To get a sense of life in the inner circle of federal hiring, browse through the Office of Personnel Management's classification case files. Classification is how federal HR specialists define an employee's duties and salary. Sometimes employees will challenge how they are classified. Take, for example, the case of a worker who had been classified as a hydrologist at the GS-12 salary level. The employee appealed that classification to OPM, saying he should be graded as an environmental scientist at the GS-13 level and paid several thousand dollars more per year.

"As at the GS-12 grade level, the appellant extensively modified standard procedures or combinations of standard procedures to perform his work," OPM explained in turning down the appeal. "This fell short of GS-13 grade level work involving wide-ranging program issues for which technical problem definitions, methods and/or data are highly incomplete, controversial or uncertain." Welcome to the life of a federal HR specialist. But don't get too comfy.
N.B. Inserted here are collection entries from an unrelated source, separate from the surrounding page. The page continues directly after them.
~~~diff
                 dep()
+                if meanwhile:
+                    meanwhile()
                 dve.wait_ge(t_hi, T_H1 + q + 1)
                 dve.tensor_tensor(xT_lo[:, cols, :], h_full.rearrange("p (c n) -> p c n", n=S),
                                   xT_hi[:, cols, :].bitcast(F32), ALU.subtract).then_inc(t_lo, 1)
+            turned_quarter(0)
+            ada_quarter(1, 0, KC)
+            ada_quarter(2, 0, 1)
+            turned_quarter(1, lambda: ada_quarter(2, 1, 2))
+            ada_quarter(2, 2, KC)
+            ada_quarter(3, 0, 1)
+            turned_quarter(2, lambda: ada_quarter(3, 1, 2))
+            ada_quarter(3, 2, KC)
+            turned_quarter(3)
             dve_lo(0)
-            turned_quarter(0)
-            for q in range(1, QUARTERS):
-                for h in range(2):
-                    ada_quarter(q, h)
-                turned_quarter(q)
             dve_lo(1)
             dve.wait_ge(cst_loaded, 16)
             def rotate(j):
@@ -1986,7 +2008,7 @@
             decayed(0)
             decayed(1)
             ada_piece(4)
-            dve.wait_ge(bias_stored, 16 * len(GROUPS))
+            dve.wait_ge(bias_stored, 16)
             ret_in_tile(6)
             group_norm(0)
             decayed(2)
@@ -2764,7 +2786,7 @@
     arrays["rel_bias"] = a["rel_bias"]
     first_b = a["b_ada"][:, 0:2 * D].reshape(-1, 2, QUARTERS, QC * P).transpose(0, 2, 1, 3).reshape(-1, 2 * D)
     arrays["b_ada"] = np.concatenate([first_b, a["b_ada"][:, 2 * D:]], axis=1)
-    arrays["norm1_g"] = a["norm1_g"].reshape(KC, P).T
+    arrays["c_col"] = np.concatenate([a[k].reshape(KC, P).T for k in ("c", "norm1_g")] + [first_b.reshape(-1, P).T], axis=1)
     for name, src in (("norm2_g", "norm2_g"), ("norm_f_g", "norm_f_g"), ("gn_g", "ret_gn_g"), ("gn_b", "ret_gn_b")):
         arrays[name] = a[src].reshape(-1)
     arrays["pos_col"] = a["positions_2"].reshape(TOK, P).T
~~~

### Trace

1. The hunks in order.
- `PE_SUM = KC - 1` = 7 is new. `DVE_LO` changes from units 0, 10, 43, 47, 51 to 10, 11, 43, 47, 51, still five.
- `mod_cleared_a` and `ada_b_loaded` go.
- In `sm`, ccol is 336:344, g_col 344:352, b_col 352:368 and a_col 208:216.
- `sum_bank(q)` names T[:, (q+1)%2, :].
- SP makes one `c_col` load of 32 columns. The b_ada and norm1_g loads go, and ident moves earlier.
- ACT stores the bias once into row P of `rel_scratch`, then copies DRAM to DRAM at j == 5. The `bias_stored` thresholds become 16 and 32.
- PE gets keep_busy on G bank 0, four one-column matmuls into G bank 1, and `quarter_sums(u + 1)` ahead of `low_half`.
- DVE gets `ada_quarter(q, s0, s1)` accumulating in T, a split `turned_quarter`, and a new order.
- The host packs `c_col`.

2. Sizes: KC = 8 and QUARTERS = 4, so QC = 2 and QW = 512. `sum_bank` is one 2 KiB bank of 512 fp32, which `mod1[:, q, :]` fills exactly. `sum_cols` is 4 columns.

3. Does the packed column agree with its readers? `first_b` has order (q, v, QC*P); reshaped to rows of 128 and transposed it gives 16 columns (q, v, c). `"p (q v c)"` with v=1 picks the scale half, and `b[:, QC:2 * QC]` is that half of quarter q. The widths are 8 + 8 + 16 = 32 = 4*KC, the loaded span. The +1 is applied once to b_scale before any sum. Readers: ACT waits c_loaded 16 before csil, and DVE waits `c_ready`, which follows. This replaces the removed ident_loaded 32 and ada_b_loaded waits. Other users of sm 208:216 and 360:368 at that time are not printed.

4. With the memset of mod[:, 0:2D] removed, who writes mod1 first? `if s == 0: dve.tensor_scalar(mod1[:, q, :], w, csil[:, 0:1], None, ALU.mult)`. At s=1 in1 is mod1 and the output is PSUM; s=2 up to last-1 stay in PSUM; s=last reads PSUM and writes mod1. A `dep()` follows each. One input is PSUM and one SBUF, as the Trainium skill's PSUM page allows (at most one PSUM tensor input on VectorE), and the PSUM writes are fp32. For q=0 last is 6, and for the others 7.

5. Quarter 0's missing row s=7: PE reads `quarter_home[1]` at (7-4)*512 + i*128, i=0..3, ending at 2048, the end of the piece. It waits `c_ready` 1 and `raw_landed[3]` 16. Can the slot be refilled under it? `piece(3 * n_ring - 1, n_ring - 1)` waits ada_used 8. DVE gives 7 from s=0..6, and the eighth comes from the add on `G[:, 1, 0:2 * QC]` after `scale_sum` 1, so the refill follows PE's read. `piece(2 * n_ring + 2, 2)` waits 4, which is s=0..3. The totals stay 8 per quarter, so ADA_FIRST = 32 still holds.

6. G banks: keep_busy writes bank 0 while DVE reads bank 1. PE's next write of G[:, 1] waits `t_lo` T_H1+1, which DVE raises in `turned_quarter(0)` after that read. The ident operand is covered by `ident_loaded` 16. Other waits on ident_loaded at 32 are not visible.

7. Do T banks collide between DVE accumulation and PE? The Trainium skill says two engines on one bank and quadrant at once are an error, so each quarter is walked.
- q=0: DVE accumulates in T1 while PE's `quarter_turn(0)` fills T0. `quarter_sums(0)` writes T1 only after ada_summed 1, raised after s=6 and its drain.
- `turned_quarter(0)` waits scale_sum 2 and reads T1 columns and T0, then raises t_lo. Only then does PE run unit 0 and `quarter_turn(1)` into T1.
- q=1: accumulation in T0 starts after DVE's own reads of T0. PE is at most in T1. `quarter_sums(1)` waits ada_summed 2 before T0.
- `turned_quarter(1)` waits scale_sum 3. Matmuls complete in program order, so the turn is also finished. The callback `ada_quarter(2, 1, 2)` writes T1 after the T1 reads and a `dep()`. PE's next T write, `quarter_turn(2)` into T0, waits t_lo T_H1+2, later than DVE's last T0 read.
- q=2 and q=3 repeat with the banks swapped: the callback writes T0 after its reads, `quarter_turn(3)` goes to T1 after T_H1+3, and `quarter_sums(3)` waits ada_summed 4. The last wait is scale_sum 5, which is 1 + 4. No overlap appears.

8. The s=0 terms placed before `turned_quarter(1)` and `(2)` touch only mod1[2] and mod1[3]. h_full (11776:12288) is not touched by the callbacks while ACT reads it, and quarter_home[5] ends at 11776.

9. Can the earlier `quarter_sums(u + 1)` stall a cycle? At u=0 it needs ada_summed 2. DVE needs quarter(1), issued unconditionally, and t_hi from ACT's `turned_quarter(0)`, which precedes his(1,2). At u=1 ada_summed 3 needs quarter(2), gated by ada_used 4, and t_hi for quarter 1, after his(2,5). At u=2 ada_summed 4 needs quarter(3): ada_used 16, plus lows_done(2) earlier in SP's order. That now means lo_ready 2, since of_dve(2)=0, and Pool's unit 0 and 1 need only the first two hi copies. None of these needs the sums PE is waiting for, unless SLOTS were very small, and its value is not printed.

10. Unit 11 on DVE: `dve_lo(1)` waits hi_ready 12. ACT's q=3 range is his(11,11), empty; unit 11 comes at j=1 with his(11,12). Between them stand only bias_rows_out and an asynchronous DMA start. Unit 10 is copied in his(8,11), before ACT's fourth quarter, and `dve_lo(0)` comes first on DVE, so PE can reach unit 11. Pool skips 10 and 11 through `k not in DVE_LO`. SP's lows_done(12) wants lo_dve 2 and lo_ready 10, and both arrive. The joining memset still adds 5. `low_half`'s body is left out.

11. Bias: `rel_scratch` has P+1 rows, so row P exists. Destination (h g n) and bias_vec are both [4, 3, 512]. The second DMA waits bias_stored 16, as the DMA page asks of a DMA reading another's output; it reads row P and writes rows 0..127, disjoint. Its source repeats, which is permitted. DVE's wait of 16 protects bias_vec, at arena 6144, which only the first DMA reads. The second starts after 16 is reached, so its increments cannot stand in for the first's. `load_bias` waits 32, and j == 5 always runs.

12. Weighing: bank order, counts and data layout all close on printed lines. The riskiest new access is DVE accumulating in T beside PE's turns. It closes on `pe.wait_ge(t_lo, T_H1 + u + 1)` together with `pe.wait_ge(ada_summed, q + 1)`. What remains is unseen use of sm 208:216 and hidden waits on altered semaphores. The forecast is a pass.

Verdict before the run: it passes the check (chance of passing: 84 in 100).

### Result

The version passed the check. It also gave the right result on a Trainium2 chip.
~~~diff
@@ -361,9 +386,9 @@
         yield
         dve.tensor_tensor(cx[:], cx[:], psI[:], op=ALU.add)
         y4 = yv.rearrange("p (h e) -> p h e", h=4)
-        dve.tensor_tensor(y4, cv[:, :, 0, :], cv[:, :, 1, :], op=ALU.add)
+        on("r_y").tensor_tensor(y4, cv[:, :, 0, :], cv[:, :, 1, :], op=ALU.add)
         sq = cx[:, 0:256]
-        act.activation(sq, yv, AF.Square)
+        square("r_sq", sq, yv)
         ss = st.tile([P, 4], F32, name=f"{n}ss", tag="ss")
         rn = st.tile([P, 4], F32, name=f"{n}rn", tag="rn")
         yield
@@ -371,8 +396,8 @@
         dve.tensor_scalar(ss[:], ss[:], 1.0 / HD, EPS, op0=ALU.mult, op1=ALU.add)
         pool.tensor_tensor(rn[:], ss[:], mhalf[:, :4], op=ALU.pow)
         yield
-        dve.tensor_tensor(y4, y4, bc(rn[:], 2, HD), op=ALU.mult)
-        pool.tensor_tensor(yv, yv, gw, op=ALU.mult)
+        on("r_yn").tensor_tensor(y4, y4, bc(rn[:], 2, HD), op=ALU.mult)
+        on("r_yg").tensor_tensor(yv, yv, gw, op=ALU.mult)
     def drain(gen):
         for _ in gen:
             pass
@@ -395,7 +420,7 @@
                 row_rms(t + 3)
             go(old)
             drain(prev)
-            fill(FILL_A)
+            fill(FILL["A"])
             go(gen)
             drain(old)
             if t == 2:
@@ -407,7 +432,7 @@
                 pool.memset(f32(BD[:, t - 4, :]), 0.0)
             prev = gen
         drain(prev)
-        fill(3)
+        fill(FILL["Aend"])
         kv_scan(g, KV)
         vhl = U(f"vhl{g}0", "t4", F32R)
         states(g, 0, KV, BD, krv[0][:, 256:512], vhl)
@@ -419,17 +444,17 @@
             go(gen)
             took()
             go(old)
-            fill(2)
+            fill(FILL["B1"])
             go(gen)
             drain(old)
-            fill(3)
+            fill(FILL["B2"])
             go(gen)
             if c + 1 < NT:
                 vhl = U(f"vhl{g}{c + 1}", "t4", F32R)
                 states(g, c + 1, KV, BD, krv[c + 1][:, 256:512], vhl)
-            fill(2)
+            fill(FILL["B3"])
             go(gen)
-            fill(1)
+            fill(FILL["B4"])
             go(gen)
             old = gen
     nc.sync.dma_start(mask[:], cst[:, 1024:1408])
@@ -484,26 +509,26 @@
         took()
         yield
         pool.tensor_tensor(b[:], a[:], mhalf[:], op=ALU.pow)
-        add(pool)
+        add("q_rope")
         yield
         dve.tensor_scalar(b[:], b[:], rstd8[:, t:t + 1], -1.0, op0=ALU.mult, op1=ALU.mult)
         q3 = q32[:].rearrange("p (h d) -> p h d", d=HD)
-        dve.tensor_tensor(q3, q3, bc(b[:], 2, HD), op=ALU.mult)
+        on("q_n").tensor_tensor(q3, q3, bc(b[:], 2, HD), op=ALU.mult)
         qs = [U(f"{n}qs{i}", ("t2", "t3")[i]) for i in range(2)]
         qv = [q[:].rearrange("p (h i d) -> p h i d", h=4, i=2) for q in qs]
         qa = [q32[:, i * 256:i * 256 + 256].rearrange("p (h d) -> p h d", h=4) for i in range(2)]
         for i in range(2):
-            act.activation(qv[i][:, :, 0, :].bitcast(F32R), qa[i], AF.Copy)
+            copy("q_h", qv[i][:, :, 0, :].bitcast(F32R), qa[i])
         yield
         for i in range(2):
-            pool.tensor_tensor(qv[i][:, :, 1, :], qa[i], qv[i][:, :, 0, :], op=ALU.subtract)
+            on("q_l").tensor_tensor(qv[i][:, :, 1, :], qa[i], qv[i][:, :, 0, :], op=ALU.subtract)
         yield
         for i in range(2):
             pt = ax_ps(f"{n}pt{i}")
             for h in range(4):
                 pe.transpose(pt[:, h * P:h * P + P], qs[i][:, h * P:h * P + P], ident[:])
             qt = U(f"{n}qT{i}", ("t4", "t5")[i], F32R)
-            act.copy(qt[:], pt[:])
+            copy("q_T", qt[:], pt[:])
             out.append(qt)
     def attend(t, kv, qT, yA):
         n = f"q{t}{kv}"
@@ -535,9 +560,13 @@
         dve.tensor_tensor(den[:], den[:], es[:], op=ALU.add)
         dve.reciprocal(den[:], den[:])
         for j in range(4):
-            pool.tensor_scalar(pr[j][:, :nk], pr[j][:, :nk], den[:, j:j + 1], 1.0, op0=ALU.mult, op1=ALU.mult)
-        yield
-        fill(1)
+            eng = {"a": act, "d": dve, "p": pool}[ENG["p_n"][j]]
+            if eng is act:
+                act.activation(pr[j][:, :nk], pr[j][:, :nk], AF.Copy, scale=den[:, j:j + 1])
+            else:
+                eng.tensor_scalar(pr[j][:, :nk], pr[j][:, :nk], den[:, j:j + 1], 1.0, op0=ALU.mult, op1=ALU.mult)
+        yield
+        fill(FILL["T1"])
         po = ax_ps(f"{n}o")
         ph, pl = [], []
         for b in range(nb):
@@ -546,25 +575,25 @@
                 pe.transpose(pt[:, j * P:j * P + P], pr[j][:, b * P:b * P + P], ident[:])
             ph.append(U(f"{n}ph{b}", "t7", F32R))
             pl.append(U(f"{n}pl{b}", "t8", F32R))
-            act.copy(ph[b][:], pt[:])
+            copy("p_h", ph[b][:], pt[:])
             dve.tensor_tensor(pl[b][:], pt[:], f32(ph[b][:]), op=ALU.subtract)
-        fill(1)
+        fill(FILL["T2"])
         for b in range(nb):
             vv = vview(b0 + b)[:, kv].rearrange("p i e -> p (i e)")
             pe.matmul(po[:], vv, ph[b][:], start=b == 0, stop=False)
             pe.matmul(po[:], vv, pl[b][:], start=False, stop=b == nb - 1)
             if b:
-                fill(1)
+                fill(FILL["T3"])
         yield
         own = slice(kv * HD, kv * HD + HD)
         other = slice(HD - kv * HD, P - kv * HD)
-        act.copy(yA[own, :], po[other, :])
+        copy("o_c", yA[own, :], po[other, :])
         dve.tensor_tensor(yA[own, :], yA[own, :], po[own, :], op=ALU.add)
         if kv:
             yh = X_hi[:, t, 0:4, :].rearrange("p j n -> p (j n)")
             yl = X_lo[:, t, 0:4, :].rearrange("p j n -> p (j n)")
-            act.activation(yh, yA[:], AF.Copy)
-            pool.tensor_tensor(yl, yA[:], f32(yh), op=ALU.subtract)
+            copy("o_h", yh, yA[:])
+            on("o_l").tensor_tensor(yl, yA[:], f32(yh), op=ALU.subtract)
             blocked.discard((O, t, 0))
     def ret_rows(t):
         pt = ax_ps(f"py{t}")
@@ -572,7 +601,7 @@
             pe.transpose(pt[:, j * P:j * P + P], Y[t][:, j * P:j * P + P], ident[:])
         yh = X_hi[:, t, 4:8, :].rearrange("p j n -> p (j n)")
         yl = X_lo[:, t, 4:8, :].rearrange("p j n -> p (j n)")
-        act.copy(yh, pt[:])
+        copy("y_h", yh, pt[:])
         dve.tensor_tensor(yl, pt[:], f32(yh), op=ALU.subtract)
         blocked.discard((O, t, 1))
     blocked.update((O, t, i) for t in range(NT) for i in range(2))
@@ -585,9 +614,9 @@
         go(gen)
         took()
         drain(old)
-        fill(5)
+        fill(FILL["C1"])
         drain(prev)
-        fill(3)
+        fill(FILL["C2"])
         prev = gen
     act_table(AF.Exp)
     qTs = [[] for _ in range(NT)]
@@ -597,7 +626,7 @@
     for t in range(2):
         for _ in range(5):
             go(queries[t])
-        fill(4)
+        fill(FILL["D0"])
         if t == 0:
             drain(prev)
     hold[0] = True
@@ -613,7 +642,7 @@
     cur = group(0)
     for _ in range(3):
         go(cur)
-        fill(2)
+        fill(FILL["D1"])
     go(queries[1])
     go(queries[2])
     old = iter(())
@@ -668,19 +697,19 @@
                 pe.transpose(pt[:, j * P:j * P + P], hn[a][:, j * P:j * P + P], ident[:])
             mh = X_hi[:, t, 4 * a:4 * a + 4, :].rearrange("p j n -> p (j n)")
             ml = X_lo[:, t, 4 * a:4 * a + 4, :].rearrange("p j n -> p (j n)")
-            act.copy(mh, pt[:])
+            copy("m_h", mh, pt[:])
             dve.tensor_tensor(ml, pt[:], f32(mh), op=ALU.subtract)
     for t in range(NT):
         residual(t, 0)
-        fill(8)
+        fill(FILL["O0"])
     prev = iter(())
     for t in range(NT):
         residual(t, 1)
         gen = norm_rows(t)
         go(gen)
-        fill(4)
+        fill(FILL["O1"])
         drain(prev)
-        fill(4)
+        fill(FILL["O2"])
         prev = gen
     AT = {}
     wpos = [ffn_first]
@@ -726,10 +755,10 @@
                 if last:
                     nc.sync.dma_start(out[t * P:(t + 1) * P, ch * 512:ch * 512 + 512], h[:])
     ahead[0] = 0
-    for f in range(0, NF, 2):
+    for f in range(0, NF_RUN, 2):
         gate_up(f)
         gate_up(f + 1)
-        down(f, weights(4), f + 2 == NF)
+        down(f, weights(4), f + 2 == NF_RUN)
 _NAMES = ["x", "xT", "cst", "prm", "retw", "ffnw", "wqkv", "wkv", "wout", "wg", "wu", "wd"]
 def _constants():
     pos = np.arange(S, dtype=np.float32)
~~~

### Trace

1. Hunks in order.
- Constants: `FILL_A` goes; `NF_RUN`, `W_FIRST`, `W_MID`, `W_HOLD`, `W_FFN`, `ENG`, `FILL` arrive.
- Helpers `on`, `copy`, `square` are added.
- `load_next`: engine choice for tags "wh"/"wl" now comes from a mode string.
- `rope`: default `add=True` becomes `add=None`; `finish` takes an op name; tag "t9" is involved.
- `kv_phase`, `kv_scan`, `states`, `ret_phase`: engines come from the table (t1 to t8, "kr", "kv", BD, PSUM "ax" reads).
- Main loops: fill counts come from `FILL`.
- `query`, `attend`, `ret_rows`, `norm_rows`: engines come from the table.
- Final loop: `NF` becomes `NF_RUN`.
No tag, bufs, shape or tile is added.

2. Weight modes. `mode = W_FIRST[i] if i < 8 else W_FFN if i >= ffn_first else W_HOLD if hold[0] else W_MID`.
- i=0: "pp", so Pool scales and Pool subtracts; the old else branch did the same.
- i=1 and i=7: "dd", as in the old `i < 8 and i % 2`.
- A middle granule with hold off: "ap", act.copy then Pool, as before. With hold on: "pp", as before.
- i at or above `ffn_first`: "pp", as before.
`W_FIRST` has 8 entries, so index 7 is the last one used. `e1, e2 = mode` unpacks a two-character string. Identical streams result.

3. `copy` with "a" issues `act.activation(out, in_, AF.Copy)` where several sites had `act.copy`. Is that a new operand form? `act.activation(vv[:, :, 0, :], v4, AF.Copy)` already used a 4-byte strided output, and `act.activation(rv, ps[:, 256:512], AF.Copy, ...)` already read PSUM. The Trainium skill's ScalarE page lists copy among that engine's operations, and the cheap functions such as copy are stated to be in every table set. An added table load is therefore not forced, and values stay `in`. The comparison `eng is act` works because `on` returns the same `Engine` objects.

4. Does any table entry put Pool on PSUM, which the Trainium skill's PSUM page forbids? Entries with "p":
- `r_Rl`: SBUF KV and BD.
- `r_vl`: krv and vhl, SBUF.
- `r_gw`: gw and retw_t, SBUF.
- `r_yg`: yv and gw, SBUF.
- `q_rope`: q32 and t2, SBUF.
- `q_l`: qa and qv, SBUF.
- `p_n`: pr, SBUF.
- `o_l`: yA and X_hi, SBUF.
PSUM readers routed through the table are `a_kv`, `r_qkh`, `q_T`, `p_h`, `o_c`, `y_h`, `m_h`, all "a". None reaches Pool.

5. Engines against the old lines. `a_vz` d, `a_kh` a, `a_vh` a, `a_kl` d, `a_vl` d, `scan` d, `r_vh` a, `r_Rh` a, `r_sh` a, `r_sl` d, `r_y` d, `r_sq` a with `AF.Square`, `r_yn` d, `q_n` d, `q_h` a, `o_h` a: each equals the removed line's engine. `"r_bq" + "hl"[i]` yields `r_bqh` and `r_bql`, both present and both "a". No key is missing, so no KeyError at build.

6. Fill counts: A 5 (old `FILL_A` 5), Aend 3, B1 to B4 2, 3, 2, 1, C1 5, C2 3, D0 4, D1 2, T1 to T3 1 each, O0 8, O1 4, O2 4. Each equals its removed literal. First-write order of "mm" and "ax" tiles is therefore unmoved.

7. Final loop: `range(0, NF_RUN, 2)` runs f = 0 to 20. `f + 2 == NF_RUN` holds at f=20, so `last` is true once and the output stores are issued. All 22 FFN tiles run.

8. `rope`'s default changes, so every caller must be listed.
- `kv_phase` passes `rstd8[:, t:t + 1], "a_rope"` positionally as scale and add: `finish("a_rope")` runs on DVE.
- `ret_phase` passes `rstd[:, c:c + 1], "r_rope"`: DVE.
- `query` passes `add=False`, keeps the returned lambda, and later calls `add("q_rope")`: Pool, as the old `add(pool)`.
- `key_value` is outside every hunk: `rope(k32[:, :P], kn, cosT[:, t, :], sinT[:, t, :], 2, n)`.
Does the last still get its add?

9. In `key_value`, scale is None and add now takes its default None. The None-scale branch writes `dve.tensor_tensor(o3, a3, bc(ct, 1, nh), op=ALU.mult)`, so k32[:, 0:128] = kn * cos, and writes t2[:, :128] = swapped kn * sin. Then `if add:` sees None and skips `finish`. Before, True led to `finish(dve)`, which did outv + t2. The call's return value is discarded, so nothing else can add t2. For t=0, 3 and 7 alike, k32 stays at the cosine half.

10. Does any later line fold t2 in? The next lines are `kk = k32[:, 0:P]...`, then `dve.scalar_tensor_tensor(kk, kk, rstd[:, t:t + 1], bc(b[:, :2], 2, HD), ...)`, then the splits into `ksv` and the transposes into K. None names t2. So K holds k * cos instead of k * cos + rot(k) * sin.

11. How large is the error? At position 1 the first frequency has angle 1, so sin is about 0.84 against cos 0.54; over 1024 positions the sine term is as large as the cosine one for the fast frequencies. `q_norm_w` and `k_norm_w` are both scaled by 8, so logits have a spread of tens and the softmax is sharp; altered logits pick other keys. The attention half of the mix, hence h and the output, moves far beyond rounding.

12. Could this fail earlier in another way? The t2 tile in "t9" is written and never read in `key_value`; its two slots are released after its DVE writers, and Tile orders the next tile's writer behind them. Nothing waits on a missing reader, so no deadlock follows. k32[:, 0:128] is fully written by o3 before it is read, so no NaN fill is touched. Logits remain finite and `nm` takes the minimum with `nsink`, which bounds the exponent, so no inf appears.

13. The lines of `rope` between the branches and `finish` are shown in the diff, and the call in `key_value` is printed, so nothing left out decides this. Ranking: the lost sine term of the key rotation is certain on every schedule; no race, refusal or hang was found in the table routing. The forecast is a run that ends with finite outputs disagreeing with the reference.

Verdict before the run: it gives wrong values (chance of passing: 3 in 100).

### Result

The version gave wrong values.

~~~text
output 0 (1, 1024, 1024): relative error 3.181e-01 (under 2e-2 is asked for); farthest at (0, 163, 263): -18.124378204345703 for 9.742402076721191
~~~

Federal HR specialists have to deal with such issues every day. But the way in which they have traditionally done so is being challenged. Four technology vendors-HotJobs (owner of Resumix), Avue, QuickHire and OPM's own USAStaffing -are selling their employment services with a pitch that calls into doubt some long-standing assumptions about federal hiring. Some of the vendors' arguments, if widely accepted, could spell the death of the hiring system as we know it. Their first contention: There's no reason, no rule, no regulation, no law, that should prevent an agency from hiring people in a matter of days rather than a matter of months. The vendors' next heresy: Many standard hiring practices, despite what the HR masters tell you, are completely unnecessary. A third bombshell: Managers could hire new employees completely on their own, without the help of HR specialists, and be in full compliance with the law. And perhaps their scariest pitch: HR offices are already falling behind trying to manually process job applications, and if they don't automate effectively, they're going to bury themselves.

Speed Versus Fairness

Start whining about how it takes three months to hire someone in the federal government, and Richard Whitford, head of OPM's Employment Service, will put a packet in front of you that reads like a weight-loss brochure. The Environmental Protection Agency, which once hired environmental specialists in 84 days, now hires them in just 30. Another agency's hiring process went from 107 days to 7.4 days. It used to take weeks for the Defense Commissary Agency to hire meat cutters and cashiers. Now the agency can get a name to a hiring manager in 48 hours. The miracle formula? OPM's USAStaffing automated hiring package and some consulting work by OPM employment experts.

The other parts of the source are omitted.